Finalmente, estoy muy agradecido a Isela Escamilla y a Luz Rodríguez por su asistencia en la preparación del manuscrito, y a la Universidad de Santa Clara por concederme el tiempo y brindarme el estímulo para completar este libro.
Bajo la alambrada
La frontera es una palabra que yo a menudo escuchaba cuando, siendo un niño, vivía allá en México, en un ranchito llamado El Rancho Blanco, enclavado entre lomas secas y pelonas, muchas millas al norte de Guadalajara. La escuché por primera vez a fines de los años 40, cuando Papá y Mamá nos dijeron a mí y a Roberto, mi hermano mayor, que algún día íbamos a hacer un viaje muy largo hacia el norte, cruzar la frontera, entrar en California y dejar atrás para siempre nuestra pobreza.
Yo ni siquiera sabía exactamente qué cosa era California, pero veía que a Papá le brillaban los ojos siempre que hablaba de eso con Mamá y sus amigos. "Cruzando la frontera y llegando a California, nuestra vida va a mejorar", decía siempre, parándose muy erguido y echando adelante el pecho.
Roberto, que era cuatro años mayor que yo, se emocio naba mucho cada vez que Papá hablaba del mentado viaje a California. A él no le gustaba vivir en El Rancho Blanco, aún menos le gustó después de visitar en Guadalajara a nuestro primo Fito, que era mayor que nosotros.
Fito se había ido de El Rancho Blanco. Estaba trabajando en una fábrica de tequila y vivía en una casa con dos recámaras, que tenía luz eléctrica y un pozo. Le dijo a Roberto que él, Fito, ya no tenía que madrugar levantándose, como Roberto, a las cuatro de la mañana para ordeñar las cinco vacas. Ni tenía tampoco que acarrear a caballo la leche, en botes de aluminio, por varias millas, hasta llegar al camino por donde pasaba el camión que la recogía para llevarla a vender al pueblo. Ni tenía que ir a buscar agua al río, ni dormir en piso de tierra, ni usar velas para alumbrarse.
Desde entonces, a Roberto solamente le gustaban dos cosas de El Rancho Blanco: buscar huevos de gallina y asistir a misa los domingos.

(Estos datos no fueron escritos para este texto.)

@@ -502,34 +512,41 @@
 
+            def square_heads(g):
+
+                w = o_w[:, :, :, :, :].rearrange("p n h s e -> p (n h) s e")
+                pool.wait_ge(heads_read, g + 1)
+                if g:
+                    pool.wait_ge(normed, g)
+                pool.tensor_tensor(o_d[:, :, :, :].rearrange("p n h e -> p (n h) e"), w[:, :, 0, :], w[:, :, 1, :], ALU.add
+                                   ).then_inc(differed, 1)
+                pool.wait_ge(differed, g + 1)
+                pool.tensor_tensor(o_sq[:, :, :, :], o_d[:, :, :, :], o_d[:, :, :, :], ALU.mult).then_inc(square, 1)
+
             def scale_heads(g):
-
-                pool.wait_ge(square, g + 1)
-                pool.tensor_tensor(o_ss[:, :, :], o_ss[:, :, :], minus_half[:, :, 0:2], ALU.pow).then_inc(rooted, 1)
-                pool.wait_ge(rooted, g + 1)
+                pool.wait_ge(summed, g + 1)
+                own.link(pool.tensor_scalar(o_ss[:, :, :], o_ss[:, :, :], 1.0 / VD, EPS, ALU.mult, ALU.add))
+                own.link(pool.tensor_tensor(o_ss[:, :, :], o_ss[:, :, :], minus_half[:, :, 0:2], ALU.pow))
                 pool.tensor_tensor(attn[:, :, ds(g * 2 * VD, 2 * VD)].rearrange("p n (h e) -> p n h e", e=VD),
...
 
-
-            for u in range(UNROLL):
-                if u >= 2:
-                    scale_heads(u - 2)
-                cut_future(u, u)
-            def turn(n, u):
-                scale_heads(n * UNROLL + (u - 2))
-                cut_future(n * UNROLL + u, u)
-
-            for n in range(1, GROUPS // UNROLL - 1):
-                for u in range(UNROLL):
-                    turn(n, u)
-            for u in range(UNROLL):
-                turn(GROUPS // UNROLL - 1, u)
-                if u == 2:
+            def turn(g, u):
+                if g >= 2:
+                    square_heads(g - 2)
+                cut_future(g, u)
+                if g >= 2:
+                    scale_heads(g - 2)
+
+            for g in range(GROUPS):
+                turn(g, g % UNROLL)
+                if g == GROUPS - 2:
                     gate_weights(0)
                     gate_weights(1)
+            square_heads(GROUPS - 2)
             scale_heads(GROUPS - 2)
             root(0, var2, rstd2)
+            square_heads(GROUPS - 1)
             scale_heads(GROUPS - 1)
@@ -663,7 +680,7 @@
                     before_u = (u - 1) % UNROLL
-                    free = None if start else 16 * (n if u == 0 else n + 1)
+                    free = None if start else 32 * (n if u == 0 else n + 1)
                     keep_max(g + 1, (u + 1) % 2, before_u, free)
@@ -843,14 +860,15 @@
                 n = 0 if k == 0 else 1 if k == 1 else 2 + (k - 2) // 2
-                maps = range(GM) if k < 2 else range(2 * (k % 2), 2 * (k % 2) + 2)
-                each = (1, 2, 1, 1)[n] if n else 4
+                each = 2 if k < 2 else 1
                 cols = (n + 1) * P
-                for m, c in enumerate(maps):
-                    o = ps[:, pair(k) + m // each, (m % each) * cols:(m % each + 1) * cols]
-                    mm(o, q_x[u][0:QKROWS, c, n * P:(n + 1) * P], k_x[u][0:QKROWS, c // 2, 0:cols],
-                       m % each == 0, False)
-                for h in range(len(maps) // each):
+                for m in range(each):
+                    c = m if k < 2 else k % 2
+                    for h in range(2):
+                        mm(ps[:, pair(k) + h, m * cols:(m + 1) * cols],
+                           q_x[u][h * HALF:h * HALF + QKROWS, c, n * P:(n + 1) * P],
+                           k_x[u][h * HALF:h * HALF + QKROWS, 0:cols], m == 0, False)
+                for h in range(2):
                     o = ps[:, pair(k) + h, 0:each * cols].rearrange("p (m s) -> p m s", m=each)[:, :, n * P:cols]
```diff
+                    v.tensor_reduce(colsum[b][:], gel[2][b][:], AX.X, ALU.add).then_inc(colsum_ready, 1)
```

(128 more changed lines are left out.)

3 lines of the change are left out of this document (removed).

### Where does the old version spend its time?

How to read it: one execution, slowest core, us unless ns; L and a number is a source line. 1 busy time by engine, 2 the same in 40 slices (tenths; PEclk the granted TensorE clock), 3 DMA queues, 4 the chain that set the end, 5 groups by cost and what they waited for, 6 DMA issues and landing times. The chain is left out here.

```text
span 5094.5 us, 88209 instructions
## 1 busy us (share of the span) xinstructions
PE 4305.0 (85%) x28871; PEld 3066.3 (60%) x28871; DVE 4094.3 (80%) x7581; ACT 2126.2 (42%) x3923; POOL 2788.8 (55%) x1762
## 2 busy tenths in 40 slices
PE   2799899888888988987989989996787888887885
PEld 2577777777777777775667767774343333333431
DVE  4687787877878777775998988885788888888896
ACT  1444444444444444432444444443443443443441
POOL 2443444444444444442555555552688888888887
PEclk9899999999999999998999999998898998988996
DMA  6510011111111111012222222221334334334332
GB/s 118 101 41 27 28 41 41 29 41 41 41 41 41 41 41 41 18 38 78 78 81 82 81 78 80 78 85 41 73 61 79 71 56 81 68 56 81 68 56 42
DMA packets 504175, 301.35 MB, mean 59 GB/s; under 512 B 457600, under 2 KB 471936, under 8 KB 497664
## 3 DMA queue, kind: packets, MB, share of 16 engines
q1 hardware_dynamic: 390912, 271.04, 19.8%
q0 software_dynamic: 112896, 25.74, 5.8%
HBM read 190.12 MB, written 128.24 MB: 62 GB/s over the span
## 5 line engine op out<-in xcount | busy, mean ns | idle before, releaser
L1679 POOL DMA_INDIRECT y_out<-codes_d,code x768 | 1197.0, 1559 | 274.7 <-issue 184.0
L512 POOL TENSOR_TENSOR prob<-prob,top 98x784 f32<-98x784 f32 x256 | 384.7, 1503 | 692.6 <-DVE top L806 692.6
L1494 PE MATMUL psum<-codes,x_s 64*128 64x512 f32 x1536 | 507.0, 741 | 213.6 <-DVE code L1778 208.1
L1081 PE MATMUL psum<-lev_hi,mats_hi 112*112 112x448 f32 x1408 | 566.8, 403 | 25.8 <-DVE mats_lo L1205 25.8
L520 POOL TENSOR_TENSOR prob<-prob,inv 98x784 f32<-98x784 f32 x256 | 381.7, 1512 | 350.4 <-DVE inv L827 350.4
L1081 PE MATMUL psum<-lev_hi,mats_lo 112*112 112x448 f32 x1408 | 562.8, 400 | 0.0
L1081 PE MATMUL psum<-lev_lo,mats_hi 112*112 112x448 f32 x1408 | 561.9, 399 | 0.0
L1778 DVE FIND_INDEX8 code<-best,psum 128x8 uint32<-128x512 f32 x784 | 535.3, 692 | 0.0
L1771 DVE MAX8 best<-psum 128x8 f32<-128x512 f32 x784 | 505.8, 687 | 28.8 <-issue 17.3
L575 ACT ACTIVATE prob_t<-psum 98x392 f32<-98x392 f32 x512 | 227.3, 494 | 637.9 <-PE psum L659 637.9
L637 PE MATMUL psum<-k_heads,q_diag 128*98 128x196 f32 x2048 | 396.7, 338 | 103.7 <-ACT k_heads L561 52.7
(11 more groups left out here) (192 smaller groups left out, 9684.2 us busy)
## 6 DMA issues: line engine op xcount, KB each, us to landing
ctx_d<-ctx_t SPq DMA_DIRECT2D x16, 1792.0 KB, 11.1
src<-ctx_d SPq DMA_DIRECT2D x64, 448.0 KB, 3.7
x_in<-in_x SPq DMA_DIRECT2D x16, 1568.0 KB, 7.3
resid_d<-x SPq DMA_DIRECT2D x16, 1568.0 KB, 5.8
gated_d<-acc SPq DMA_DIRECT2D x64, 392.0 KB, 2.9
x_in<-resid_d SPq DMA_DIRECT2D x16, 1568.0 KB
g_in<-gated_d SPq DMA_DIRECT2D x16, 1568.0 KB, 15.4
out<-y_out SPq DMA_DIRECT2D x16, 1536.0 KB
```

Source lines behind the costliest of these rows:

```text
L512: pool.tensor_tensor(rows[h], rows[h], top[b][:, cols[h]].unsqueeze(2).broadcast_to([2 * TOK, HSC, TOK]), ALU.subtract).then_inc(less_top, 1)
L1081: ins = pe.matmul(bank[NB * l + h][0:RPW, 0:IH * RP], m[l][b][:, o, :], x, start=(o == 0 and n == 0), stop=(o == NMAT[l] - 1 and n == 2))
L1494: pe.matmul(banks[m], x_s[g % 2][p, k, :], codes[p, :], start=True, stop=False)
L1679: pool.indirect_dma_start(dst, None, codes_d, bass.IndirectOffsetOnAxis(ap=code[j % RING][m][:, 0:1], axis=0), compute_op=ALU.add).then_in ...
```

A mí también me gustaba buscar huevos e ir a misa. Pero lo que más me gustaba era oír contar cuentos. Mi tío Mauricio, el hermano de Papá, solía llegar con su familia a visitarnos por la noche, después de la cena. Entonces nos sentábamos todos alrededor de la fogata hecha con estiércol seco de vaca y nos poníamos a contar cuentos mientras desgranábamos las mazorcas de maíz.
En una de esas noches, Papá hizo el gran anuncio: íbamos por fin a hacer el tan ansiado viaje a California, cruzando la frontera. Pocos días después, empacamos nuestras cosas en una maleta y fuimos en camión hacia Guadalajara para tomar allí el tren. Papá compró boletos para un tren de segunda clase, perteneciente a los Ferrocarriles Nacionales de México. Yo nunca había visto antes un tren. Lo veía como un montón de chocitas metálicas, ensartadas en una cuerda. Subimos al tren y buscamos nuestros asientos. Yo me quedé parado mirando por la ventana. Cuando el tren empezó a andar, se sacudió e hizo un fuerte ruido, como miles de botes chocando unos contra otros. Yo me asusté y estuve a punto de caerme. Papá me agarró en el aire y me ordenó que me estuviera sentado. Me puse a mover las piernas, siguiendo el movimiento del tren. Roberto iba sentado frente a mí, al lado de Mamá, y en su cara se pintaba una sonrisa grande.
Viajamos por dos días y dos noches. En las noches, casi no podíamos dormir. Los asientos de madera eran muy duros y el tren hacía ruidos muy fuertes, soplando su silbato y haciendo rechinar los frenos. En la primera parada a la que llegamos, yo le pregunté a Papá:—¿Aquí es California?
—No mijo, todavía no llegamos—me contestó con paciencia—. Todavía nos faltan muchas horas más.
Me fijé que Papá había cerrado los ojos. Entonces me dirigí a Roberto y le pregunté:—¿Cómo es California?—No'sé—me contestó—, pero Fito me dijo que ahí la gente barre el dinero de las calles.
—¿De dónde sacó Fito esa locura?—preguntó Papá, abriendo los ojos y riéndose.
—De Cantinflas—aseguró Roberto—. Dijo que Cantinflas lo había dicho en una película.
—Ese fue un chiste de Cantinflas—respondió Papá siempre riéndose—. Pero es cierto que allá se vive mejor.